The Thai economic outlook is experiencing positive shifts, with notable projections for export growth and discussions surrounding policy interest rates.
The Export-Import Bank of Thailand (Exim Bank) anticipates exports to grow by 3% this year and the next, marking the first occasion in six years where export growth reaches this level. According to Rak Vorrakitpokatorn, president of Exim Bank, the Thai economy is expected to thrive on recovering domestic demand fueled by government spending, investment, and sustained international demand from tourism and exports.
This expected growth is strongly backed by continuous global economic expansion, as the International Monetary Fund (IMF) forecasts global economic growth at 3.2% for both 2024 and 2025. Meanwhile, overall global trade is set to rise by 3.4%, surpassing the 10-year average of about 2.8%. Noteworthy markets include India, as well as the CLMV countries (Cambodia, Laos, Myanmar, and Vietnam), the Asean-5 nations, and the Middle East, with respective predicted growth rates of 6.5%, 5.3%, 4.5%, and 3.8%.
Popular exports include electronics, agricultural products, and lifestyle goods such as cosmetics and pet food. Yet, challenges loom on the geopolitical horizon, particularly conflicts affecting the Middle East, which may influence fluctuations in freight rates, oil prices, and possibly ignite tension reminiscent of previous trade wars.
Mr. Rak emphasizes Exim Bank's dedication as a specialized financial institution working closely with Thai entrepreneurs aiming for international trade and investment growth. The bank is prioritizing exports and investments within sectors where Thailand holds strong potential, aligning with global consumer demands. These sectors include food security items like canned tuna and processed chicken, eco-friendly products such as bioplastics and solar panels, and products promoting happiness or unique experiences, like pet food and wellness tourism offerings. He highlights air-conditioners and transformers as products likely to sustain growth through U.S. policy shifts potentially driving import taxes on competing markets.

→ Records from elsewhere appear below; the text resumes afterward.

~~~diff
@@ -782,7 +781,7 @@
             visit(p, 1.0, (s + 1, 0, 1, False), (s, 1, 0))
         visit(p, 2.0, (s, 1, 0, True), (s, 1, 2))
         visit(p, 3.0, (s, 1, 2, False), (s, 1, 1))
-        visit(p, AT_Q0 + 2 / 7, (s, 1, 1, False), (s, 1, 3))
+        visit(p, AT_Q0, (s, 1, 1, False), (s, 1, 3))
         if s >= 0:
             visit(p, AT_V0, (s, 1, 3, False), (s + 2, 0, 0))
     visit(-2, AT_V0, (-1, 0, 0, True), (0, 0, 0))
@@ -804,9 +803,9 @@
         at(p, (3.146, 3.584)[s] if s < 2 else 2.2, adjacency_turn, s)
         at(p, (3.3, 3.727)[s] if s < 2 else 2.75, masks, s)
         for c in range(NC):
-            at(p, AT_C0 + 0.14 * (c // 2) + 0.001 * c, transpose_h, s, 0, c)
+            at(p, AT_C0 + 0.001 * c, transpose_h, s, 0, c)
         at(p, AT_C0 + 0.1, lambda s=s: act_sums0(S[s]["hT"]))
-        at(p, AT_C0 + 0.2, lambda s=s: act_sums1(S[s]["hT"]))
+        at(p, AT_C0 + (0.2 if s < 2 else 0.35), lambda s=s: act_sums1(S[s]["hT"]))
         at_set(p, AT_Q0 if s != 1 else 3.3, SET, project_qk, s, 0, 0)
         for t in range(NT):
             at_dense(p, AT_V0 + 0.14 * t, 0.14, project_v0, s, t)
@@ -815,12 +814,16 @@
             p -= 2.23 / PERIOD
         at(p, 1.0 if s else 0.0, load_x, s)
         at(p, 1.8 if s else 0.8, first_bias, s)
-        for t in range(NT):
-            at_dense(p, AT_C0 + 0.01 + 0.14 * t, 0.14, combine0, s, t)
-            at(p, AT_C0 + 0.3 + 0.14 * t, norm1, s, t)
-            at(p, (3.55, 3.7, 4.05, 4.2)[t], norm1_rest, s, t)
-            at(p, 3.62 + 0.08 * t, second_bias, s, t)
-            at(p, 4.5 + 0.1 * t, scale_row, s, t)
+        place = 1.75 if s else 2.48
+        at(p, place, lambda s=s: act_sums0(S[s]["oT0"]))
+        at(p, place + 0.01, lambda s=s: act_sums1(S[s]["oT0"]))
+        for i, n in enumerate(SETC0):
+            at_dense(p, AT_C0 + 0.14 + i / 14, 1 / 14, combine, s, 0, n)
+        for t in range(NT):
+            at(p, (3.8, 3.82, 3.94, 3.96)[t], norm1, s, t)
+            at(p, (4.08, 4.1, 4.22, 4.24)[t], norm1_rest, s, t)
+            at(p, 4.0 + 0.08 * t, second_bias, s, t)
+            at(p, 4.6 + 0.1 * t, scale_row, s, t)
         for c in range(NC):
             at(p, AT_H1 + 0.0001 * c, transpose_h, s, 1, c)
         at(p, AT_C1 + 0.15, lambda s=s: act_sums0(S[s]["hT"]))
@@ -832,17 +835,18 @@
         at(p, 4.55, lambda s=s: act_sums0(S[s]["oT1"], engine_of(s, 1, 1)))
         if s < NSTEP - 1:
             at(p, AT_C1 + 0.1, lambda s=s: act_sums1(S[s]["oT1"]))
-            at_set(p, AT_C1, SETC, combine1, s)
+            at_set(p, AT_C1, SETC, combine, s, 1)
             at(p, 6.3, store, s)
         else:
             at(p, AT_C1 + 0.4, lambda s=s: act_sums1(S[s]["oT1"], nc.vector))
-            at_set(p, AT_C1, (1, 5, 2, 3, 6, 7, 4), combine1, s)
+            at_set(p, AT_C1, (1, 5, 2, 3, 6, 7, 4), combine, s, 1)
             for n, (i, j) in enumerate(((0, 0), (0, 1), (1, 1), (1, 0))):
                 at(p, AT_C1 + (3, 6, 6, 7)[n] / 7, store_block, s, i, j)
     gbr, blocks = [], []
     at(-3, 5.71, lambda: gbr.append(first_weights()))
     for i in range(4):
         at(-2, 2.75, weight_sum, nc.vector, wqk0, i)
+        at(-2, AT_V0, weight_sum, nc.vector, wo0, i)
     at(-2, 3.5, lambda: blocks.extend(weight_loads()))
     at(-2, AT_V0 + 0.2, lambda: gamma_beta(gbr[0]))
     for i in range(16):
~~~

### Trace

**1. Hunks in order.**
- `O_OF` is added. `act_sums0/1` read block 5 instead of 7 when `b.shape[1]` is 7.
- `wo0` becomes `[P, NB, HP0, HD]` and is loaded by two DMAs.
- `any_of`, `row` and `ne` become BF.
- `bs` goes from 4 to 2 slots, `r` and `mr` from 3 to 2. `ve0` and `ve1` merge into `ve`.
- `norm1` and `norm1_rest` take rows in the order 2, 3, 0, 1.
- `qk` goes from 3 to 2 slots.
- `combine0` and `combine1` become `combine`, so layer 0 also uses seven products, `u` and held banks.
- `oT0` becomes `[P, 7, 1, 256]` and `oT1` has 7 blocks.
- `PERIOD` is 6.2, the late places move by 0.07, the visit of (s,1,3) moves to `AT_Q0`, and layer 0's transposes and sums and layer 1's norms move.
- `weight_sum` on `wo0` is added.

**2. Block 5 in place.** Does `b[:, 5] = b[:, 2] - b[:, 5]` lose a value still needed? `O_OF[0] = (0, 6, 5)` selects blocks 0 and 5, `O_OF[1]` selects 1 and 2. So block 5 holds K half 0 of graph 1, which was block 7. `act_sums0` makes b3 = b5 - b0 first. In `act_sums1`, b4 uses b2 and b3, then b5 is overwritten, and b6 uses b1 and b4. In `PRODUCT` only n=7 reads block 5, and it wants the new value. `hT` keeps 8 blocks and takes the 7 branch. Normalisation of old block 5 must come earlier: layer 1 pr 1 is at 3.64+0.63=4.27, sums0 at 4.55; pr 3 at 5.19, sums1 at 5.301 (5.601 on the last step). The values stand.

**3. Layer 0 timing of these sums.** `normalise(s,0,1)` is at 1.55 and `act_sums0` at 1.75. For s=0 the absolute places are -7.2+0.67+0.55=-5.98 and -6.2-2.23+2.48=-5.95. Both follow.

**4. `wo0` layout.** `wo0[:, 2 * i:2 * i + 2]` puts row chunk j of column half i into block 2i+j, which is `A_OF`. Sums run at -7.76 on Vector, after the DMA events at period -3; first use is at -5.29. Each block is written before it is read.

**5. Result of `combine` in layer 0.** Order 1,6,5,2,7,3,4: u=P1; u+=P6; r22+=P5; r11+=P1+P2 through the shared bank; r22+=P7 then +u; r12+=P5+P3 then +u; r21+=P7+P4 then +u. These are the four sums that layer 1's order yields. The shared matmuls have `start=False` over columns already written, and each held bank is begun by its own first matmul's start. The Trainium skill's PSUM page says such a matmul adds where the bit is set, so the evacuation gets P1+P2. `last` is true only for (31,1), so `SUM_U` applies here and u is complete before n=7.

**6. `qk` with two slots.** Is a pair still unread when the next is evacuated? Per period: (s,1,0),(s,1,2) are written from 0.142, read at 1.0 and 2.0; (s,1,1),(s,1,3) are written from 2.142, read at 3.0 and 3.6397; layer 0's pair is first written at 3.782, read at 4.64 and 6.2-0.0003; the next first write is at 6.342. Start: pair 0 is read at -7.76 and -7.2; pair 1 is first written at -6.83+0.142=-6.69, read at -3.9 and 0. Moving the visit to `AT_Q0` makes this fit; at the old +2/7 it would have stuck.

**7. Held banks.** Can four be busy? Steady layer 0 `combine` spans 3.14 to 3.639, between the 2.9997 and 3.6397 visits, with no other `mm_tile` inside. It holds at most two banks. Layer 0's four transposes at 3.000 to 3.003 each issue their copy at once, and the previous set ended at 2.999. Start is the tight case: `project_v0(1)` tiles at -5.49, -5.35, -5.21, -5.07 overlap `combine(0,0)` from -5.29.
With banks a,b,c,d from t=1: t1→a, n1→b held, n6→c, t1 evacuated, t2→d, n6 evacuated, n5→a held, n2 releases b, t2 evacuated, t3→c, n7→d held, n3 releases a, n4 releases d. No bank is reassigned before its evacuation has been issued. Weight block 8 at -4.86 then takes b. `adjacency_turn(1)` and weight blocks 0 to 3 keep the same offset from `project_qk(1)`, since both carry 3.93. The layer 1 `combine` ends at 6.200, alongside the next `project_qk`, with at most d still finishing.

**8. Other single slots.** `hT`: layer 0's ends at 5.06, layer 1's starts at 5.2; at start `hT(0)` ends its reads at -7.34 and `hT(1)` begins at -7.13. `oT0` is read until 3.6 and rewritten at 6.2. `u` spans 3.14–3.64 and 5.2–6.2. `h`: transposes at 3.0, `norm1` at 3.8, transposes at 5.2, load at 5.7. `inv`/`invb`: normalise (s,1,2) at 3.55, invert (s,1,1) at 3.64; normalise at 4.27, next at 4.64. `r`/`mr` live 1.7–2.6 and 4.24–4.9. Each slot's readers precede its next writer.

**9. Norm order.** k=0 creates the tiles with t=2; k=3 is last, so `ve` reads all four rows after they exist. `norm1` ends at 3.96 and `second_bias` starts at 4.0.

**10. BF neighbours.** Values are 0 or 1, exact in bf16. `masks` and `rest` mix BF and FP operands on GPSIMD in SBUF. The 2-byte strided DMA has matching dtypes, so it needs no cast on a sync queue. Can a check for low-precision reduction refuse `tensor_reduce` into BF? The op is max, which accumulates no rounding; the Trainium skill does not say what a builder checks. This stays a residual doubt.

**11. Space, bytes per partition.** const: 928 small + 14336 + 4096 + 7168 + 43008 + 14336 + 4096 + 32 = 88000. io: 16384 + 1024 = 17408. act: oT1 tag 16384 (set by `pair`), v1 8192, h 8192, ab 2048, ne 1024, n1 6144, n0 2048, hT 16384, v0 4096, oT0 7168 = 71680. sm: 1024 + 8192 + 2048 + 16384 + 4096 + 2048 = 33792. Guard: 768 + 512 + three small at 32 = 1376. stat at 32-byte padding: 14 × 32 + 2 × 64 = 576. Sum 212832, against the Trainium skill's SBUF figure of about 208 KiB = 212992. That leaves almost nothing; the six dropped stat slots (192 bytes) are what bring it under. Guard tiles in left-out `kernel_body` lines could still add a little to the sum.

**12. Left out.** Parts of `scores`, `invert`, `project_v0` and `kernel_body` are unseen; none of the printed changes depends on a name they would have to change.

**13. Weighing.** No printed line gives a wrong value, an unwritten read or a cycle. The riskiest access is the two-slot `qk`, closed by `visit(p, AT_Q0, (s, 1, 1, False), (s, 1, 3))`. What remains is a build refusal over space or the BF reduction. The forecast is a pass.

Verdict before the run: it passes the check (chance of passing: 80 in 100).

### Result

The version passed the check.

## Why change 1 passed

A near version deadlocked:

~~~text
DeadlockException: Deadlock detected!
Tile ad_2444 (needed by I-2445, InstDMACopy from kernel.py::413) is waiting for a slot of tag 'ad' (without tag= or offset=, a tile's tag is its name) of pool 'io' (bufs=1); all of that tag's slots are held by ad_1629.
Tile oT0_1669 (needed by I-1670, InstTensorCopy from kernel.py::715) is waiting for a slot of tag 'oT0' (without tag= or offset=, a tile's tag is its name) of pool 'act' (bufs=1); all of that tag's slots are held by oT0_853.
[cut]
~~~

On another front, Finance Minister Pichai Chunhavachira has called for reducing the policy interest rate to stimulate Thai inflation. During the Monetary Policy Committee (MPC) meeting, he expressed the ministry’s desire for the MPC to announce another rate cut to escalate the low inflation levels currently affecting the economy.
Pichai acknowledges the MPC's autonomous decision-making authority and notes the Finance Ministry's continuous provision of relevant economic data aimed at fostering productive discussions with the Bank of Thailand. He revealed plans for the inflation management framework to be presented for cabinet consideration and subsequent announcement for 2025.
The minister also confirmed preparations for the second phase of the 10,000-baht cash handout for individuals aged 60 and above, set to roll out during the forthcoming Chinese New Year. Local research institutes predict the central bank will maintain the policy rate at 2.25% during its upcoming meeting to allow time to assess previous rate adjustments and the impacts of government stimulus measures.
Kasikorn Research Center (K-Research) foresees the MPC might opt for additional cuts beginning February 2025, motivated by apprehensions stemming from potential increases to U.S. tariffs and stiffening competition from Chinese imports.
Turning to corporate moves, Bangchak Corporation has made strides by investing significantly, acquiring 65% of Thai Kali Co., the operator of a potash mine located near Nakhon Ratchasima. This acquisition aligns with Bangchak's strategic business diversification plan toward upstream industries.
Wannasiri Trongtrakulwong, executive vice-president, indicated this investment forms part of Bangchak’s broader aim to reinforce its standing across various fields, contributing to its aspirations to be influential within the energy sector and sustainably operate diverse businesses, including renewable energy production.
Meanwhile, the share prices of companies within the Charoen Pokphand (CP) Group reflected investor skepticism. CP Axtra Plc (CPAXT) witnessed significant declines after the company announced its impending 8 billion baht investment to explore real estate ventures, particularly through its joint venture Happitat. The stock fell over 15% following the announcement and raises questions about the attractiveness of recent investments amid the broader economic climate.
Saowaluck Thithapant, CPAXT's chief wholesales business officer, defended the investment strategy by stating, "This investment would be beneficial to CPAXT," which signifies the importance CP places on ventures supporting its mixed-use real estate development growth.
Despite some negative market reactions, the CP Group still managed to secure substantial government contracts and remains adaptable to changing economic conditions. Overall, the Thai economy, bolstered by diverse sectors and extensive initiatives, shows resilience and holds promise as it navigates 2024 and beyond.
With these developments, key sectors across Thailand are under close scrutiny to secure paths toward recovery, sustainability, and continued growth.